=== Begin Enclosure ===

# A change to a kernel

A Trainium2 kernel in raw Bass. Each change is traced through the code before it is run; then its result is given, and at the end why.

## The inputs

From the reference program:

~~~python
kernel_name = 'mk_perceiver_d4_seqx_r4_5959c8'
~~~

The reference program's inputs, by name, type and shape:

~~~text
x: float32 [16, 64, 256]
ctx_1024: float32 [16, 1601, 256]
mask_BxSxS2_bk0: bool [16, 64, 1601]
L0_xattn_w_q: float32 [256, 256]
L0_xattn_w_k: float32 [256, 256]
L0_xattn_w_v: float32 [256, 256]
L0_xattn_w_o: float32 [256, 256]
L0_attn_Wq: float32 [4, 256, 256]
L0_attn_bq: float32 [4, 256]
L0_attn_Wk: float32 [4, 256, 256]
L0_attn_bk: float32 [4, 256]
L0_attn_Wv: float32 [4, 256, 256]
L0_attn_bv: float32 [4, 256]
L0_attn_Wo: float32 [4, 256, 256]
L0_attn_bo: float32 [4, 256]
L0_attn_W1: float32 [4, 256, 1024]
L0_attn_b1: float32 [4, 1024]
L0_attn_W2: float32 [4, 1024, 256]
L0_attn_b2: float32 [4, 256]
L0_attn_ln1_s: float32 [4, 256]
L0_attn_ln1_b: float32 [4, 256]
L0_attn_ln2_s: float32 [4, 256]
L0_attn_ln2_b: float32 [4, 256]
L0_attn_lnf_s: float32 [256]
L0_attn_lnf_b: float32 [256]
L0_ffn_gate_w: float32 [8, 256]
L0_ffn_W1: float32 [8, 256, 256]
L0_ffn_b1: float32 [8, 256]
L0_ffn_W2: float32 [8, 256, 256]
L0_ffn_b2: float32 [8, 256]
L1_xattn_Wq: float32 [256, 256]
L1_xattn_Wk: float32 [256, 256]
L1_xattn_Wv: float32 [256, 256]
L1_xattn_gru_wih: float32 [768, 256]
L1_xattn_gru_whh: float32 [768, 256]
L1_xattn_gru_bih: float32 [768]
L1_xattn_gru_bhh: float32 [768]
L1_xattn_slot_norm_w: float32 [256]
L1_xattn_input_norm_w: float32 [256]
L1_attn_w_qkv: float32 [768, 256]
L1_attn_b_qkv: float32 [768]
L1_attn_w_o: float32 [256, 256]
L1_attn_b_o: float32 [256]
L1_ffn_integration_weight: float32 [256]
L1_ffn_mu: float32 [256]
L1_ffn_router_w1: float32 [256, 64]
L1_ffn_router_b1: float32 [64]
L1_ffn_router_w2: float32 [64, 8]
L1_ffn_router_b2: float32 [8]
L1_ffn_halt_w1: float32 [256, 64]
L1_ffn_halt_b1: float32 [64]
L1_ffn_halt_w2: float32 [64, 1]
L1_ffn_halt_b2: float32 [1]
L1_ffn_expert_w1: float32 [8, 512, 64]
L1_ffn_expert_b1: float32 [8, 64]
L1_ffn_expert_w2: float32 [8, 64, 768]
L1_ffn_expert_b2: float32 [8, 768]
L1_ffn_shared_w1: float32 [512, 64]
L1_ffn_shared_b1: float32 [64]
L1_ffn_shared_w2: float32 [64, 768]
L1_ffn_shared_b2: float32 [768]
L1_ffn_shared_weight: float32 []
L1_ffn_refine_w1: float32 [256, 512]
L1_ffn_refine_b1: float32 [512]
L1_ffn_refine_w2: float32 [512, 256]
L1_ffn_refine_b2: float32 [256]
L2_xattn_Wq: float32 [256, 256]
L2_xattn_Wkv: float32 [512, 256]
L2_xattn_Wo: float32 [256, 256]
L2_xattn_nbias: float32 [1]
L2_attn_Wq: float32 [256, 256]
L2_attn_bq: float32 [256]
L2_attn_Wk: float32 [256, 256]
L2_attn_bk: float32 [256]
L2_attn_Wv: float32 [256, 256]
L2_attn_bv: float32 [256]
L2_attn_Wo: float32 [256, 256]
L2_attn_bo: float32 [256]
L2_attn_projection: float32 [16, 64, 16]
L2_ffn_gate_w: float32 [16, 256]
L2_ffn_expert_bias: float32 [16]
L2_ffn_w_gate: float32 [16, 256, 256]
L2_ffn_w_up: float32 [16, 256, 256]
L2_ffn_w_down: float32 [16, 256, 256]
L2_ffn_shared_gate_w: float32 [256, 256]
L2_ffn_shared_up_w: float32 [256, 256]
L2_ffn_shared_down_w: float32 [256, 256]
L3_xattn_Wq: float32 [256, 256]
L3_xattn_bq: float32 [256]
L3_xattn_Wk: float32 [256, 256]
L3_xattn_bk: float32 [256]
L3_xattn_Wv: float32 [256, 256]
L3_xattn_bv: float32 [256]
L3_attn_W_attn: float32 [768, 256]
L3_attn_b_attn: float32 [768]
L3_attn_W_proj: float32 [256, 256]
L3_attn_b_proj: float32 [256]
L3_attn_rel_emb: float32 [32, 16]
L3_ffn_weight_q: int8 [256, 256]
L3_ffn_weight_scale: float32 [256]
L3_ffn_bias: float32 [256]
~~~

=== End Enclosure ===

In the entries above, find the line with "L2_attn_Wo: float32 [256, 256]", then retype it and every line after it exactly.

L2_attn_Wo: float32 [256, 256]
L2_attn_bo: float32 [256]
L2_attn_projection: float32 [16, 64, 16]
L2_ffn_gate_w: float32 [16, 256]
L2_ffn_expert_bias: float32 [16]
L2_ffn_w_gate: float32 [16, 256, 256]
L2_ffn_w_up: float32 [16, 256, 256]
L2_ffn_w_down: float32 [16, 256, 256]
L2_ffn_shared_gate_w: float32 [256, 256]
L2_ffn_shared_up_w: float32 [256, 256]
L2_ffn_shared_down_w: float32 [256, 256]
L3_xattn_Wq: float32 [256, 256]
L3_xattn_bq: float32 [256]
L3_xattn_Wk: float32 [256, 256]
L3_xattn_bk: float32 [256]
L3_xattn_Wv: float32 [256, 256]
L3_xattn_bv: float32 [256]
L3_attn_W_attn: float32 [768, 256]
L3_attn_b_attn: float32 [768]
L3_attn_W_proj: float32 [256, 256]
L3_attn_b_proj: float32 [256]
L3_attn_rel_emb: float32 [32, 16]
L3_ffn_weight_q: int8 [256, 256]
L3_ffn_weight_scale: float32 [256]
L3_ffn_bias: float32 [256]
~~~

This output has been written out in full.